• **Exercise goal**
Within the listing below, please copy exactly the lines between the line holding "bank, c0 = col" and the line holding "ins = mm(bank[32", inclusive.
......
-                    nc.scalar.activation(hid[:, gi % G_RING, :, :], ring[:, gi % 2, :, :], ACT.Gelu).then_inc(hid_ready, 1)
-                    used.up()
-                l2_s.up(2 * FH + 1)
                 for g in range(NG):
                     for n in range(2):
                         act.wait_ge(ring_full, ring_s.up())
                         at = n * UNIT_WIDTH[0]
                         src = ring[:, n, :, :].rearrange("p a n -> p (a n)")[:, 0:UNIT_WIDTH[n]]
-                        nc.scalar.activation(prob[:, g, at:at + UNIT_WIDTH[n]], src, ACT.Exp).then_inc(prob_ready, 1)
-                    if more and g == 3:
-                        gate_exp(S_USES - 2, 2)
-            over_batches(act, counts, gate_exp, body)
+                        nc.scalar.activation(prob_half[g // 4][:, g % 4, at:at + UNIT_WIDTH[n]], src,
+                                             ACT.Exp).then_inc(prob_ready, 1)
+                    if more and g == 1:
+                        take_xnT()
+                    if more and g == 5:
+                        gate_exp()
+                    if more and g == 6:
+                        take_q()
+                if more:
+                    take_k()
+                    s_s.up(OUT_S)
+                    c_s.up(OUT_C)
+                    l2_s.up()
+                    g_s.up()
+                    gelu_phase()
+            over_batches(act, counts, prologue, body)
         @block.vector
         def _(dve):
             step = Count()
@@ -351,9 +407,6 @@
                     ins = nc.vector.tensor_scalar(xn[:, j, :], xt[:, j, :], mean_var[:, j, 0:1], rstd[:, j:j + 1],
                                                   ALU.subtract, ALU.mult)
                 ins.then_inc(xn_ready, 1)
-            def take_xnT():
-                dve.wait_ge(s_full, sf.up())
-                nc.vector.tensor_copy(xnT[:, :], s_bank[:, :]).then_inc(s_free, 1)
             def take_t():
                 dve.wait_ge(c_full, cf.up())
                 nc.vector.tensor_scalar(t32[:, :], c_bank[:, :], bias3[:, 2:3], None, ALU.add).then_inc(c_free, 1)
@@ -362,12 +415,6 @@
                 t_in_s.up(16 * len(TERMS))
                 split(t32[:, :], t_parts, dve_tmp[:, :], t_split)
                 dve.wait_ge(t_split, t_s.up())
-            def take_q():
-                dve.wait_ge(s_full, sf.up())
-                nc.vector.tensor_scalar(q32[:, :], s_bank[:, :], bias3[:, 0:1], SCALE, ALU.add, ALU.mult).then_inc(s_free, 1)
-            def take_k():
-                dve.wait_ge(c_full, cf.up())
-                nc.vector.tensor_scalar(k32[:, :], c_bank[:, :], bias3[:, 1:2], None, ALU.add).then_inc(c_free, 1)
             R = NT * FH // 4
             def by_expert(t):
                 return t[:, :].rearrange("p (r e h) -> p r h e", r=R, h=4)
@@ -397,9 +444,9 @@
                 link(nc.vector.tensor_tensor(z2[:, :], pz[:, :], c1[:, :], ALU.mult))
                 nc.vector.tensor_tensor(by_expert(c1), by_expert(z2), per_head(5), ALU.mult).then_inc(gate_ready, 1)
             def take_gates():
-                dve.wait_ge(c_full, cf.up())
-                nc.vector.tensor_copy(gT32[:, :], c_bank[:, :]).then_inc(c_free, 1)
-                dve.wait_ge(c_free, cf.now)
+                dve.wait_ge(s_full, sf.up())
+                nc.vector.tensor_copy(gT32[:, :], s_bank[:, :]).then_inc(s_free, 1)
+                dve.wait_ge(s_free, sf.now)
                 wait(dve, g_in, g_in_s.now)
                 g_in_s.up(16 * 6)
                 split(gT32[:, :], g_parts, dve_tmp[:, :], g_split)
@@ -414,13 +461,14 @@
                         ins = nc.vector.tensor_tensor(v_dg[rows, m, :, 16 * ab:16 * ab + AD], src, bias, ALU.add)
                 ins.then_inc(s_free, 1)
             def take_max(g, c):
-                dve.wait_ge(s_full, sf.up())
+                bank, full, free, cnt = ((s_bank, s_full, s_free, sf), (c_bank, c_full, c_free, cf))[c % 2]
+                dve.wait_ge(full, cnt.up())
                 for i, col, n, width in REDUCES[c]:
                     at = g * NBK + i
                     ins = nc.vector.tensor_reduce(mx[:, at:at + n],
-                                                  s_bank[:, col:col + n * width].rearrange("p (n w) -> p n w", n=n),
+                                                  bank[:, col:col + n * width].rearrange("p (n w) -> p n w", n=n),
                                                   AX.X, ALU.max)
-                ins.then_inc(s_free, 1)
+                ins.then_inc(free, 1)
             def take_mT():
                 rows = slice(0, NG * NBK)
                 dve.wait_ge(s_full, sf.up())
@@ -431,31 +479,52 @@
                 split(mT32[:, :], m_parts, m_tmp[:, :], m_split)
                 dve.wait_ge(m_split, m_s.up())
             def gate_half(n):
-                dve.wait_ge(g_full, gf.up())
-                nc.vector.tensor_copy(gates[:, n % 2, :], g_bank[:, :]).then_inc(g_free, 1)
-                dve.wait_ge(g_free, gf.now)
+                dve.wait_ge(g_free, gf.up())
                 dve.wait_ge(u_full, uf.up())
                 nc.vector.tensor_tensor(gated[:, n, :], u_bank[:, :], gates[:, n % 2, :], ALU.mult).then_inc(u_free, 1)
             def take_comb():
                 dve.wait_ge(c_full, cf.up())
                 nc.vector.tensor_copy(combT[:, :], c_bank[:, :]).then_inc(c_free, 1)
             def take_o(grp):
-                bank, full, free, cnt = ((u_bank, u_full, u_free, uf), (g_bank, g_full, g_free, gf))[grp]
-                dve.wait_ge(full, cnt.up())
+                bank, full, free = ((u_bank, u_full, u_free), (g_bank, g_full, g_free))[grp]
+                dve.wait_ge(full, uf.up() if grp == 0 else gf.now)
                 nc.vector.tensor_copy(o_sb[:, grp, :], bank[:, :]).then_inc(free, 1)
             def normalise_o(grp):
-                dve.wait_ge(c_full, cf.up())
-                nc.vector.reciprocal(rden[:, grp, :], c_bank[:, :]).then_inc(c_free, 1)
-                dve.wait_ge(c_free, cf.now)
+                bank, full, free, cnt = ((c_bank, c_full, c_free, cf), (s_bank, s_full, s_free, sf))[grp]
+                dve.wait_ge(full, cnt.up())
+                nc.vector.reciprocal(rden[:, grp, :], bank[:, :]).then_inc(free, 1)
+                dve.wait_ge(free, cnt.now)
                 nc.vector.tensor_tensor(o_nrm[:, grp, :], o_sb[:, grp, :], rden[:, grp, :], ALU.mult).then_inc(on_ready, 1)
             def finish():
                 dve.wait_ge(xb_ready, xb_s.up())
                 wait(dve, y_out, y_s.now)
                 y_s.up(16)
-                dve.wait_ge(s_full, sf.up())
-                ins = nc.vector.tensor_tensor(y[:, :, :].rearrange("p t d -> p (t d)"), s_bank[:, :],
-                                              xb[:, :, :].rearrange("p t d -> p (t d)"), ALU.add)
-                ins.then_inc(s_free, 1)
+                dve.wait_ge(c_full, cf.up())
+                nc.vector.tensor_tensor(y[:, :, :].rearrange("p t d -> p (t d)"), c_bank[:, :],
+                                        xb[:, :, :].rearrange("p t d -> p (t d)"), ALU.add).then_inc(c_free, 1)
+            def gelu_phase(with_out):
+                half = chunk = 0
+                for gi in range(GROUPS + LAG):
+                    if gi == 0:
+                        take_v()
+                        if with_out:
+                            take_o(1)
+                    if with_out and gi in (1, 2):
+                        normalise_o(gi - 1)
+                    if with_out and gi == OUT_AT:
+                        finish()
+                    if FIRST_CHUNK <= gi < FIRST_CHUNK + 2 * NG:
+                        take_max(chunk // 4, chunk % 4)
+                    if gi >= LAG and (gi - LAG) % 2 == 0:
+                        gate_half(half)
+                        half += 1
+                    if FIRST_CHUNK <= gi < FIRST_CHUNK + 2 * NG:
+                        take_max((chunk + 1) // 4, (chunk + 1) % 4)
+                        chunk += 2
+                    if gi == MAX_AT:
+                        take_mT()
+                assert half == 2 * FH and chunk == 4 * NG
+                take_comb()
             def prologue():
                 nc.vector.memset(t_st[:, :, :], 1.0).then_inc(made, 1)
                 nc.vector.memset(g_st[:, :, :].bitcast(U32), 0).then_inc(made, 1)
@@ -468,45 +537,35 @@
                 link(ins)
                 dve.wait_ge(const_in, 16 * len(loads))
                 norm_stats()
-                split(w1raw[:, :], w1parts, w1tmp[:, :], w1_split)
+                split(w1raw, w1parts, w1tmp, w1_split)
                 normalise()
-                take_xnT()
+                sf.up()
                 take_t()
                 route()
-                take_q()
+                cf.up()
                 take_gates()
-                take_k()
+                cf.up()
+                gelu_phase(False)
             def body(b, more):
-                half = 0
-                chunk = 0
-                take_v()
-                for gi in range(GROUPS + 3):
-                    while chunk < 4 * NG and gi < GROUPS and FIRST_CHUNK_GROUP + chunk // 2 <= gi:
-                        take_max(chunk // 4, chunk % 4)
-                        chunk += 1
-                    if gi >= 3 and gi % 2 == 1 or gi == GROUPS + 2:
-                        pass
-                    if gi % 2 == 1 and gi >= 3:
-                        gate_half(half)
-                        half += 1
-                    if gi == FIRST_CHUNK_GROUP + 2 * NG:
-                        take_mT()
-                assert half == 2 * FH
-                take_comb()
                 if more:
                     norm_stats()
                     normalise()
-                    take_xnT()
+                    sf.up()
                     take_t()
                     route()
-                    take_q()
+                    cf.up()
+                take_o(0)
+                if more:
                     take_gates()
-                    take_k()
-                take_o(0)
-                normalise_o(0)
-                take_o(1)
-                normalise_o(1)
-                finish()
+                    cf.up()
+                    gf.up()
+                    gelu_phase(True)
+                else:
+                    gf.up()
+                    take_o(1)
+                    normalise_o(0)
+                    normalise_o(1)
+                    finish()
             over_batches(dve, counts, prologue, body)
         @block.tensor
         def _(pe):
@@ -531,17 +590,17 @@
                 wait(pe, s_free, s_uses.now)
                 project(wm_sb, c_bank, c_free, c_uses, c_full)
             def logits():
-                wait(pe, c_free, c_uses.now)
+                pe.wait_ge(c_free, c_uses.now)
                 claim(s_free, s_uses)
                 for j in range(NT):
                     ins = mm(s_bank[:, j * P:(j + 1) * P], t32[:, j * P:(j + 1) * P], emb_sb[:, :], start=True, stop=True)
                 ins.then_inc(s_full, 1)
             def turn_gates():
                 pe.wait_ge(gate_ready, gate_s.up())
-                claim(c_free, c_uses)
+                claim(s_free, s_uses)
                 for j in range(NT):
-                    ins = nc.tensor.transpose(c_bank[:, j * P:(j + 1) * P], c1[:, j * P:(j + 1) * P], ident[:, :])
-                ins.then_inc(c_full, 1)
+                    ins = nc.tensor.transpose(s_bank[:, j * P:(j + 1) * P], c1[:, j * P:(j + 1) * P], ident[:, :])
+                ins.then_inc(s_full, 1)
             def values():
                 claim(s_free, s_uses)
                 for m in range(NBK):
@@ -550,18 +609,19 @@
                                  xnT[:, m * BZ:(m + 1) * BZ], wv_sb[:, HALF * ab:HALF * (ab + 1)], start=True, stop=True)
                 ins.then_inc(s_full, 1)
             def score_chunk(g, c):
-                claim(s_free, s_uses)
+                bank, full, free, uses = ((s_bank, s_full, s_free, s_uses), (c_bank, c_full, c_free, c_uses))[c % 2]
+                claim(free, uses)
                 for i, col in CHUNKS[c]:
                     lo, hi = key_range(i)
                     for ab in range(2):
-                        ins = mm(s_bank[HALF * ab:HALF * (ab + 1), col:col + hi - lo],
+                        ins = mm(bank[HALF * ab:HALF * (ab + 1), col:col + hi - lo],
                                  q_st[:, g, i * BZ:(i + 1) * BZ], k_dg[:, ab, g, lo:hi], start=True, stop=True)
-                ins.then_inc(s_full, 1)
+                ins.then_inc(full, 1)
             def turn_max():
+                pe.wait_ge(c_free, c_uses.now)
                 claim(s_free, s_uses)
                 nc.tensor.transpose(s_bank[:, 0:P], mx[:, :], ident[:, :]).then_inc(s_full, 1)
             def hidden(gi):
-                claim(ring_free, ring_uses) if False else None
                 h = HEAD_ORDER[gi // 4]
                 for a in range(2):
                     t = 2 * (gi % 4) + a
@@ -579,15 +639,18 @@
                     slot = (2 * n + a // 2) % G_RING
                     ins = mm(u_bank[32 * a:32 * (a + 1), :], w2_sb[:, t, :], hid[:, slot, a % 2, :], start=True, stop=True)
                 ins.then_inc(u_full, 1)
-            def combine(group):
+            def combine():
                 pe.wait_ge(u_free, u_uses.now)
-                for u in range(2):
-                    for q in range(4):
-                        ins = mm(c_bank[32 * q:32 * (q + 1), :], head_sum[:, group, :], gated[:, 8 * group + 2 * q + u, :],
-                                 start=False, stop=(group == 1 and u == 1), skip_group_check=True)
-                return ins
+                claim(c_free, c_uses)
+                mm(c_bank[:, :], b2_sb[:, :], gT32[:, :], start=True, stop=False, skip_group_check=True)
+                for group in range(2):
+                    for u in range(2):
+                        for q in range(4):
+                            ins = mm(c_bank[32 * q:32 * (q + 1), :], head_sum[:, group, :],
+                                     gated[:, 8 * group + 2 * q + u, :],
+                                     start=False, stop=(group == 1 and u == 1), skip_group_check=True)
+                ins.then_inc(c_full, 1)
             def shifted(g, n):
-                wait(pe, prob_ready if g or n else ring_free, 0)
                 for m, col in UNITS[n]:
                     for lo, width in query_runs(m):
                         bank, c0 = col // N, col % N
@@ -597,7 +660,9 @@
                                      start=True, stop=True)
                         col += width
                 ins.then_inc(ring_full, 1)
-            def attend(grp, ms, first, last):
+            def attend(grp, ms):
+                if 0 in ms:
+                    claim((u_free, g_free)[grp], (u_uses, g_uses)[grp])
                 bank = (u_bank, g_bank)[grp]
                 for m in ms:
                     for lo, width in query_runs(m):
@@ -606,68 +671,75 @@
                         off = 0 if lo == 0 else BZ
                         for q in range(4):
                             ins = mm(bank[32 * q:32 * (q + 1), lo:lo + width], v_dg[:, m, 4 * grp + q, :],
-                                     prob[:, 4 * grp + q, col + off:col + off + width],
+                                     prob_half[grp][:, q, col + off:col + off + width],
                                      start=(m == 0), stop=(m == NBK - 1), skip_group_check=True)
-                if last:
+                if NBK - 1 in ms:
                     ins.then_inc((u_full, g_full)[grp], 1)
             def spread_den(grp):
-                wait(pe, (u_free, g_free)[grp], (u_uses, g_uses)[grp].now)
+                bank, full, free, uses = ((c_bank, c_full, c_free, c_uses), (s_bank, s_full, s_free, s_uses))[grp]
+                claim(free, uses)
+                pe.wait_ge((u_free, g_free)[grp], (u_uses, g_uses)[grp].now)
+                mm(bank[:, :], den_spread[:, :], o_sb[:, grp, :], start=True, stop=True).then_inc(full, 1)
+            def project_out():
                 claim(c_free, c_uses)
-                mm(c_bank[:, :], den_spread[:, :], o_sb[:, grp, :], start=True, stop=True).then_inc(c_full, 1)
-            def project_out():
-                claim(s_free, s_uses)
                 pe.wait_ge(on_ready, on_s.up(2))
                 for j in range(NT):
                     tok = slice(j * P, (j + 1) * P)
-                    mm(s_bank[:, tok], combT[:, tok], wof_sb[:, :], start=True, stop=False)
......
• **Result of this exercise**
                         bank, c0 = col // N, col % N
@@ -597,7 +660,9 @@
                                      start=True, stop=True)
                         col += width
                 ins.then_inc(ring_full, 1)
-            def attend(grp, ms, first, last):
+            def attend(grp, ms):
+                if 0 in ms:
+                    claim((u_free, g_free)[grp], (u_uses, g_uses)[grp])
                 bank = (u_bank, g_bank)[grp]
                 for m in ms:
                     for lo, width in query_runs(m):
@@ -606,68 +671,75 @@
                         off = 0 if lo == 0 else BZ
                         for q in range(4):
                             ins = mm(bank[32 * q:32 * (q + 1), lo:lo + width], v_dg[:, m, 4 * grp + q, :],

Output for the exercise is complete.